Alla Puerta del Sol ci vedevamo dopo le riunioni di Rifondazione. Bruno si era iscritto subito senza esitazioni né dubbi e senza lesinare critiche e alla militanza comunista a tempo pieno aveva finalmente, con gioia, potuto dedicarsi vendendo il locale.
Gli ultimi, pochi, sono stati anni felici, di impegno politico, di amore con una compagna che condivideva i suoi ideali e il modo di intendere la vita, con tante amicizie vissute con una generosità totale e spontanea che gli faceva considerare strano ogni ringraziamento al quale replicava stupito: “Ma io cono un comunista!”
La sua militanza critica lo aveva portato a un’altra scelta meditata: il voto e il sostegno ai nostri emendamenti all’ultimo Congresso.
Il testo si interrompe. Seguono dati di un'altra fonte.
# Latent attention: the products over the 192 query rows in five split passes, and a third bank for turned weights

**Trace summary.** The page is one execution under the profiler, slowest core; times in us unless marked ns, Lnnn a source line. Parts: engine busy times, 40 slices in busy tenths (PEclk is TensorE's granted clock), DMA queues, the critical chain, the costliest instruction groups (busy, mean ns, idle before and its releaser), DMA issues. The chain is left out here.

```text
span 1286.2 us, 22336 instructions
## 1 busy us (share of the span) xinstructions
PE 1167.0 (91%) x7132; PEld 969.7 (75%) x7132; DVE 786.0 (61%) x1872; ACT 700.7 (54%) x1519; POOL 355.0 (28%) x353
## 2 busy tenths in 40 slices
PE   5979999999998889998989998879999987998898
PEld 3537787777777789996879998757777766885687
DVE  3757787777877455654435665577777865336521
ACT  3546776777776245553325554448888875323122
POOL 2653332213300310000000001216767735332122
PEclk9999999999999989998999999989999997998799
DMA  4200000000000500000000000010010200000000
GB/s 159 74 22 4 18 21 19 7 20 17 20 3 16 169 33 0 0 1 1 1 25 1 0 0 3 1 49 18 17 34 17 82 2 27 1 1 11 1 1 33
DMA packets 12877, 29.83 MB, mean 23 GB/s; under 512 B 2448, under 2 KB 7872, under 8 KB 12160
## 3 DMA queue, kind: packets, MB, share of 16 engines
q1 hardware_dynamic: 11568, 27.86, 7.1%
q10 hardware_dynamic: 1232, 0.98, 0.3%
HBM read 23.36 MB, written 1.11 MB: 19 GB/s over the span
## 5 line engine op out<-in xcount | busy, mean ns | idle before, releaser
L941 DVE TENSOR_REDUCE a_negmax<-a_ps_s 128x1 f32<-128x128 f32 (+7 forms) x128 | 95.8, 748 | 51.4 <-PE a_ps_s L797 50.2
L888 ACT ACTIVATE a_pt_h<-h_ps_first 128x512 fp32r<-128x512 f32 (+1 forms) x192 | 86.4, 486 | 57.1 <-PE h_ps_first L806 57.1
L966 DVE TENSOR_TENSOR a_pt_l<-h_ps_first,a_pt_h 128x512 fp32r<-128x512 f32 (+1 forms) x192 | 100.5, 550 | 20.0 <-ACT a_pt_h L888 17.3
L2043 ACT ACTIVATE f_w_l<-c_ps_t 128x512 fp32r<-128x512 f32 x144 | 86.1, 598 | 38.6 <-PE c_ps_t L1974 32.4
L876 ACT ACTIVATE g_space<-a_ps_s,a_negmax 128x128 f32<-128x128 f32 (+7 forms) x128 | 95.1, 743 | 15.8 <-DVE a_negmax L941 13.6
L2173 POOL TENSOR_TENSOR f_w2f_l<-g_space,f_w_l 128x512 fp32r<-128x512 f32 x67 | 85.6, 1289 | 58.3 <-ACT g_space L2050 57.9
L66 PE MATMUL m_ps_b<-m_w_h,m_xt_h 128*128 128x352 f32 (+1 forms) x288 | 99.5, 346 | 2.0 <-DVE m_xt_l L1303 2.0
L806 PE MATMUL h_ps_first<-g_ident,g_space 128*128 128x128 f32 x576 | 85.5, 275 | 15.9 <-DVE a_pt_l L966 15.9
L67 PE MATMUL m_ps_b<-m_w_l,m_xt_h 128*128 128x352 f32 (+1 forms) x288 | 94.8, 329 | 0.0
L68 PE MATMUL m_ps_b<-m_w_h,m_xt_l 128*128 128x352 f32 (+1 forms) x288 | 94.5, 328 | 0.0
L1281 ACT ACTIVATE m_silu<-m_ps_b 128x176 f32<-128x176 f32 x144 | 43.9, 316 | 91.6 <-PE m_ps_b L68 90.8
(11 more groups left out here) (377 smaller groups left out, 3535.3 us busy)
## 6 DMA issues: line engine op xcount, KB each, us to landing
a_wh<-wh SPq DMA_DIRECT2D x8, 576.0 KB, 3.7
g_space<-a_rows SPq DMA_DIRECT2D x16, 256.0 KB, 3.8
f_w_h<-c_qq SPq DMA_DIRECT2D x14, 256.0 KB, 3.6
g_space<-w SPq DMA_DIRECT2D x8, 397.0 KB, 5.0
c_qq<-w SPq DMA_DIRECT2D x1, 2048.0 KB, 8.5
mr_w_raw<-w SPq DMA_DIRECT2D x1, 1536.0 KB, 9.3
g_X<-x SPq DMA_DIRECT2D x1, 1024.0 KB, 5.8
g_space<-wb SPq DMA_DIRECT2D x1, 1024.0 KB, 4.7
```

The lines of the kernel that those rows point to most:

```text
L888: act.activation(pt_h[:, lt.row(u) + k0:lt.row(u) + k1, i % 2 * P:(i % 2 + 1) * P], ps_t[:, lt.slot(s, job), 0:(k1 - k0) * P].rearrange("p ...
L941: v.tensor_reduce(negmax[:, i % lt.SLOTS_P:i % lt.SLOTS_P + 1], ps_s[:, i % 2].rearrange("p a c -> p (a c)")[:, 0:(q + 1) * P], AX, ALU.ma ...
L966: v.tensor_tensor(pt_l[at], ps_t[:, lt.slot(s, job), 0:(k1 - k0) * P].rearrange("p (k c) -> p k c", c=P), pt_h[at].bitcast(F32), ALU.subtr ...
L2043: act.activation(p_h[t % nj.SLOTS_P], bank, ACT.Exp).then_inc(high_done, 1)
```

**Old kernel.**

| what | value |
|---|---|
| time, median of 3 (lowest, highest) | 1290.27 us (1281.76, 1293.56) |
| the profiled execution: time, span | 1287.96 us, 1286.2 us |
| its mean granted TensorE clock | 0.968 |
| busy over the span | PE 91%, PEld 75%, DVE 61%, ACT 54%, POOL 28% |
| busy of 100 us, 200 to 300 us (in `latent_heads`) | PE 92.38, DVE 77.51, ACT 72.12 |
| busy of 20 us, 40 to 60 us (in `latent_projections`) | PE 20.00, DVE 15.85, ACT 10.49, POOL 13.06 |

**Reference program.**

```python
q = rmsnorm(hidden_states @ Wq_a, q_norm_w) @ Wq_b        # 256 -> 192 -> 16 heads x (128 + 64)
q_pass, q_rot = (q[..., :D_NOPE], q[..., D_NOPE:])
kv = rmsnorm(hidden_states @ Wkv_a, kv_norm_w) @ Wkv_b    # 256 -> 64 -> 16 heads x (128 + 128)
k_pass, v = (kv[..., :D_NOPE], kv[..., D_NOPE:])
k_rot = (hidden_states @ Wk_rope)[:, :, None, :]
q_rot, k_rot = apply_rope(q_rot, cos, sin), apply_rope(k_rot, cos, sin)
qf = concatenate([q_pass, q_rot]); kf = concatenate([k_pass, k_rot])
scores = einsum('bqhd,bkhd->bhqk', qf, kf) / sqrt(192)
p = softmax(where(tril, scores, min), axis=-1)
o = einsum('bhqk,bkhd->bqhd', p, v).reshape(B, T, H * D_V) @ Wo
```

Una scelta serena vissuta senza chiusure né astio.
Ho vissuto gli ultimi anni lavorando, discutendo, ridendo con Bruno, la sua compagna, i giovani ai quali dava preziose lezioni di vita senza mai atteggiarsi a ma-
estro.
Forse è per questo che davanti ai miei occhi continuamente si sovrappone all’immagine del volto e della voce del Bruno di tanti anni e di poche ore fa – con il suo accanimento ad approfondire tutto, le sue immediate soluzioni pratiche, la sua allegra ironia, la sua passione totale – quella del suo corpo immoto che un compagno ha coperto con la nostra bandiera.
Comincio a capire che un comunista può lasciarci così, dopo aver dato il suo piccolo e grande contributo a quel lavoro ambizioso e straordinario che tutti noi vogliamo finire.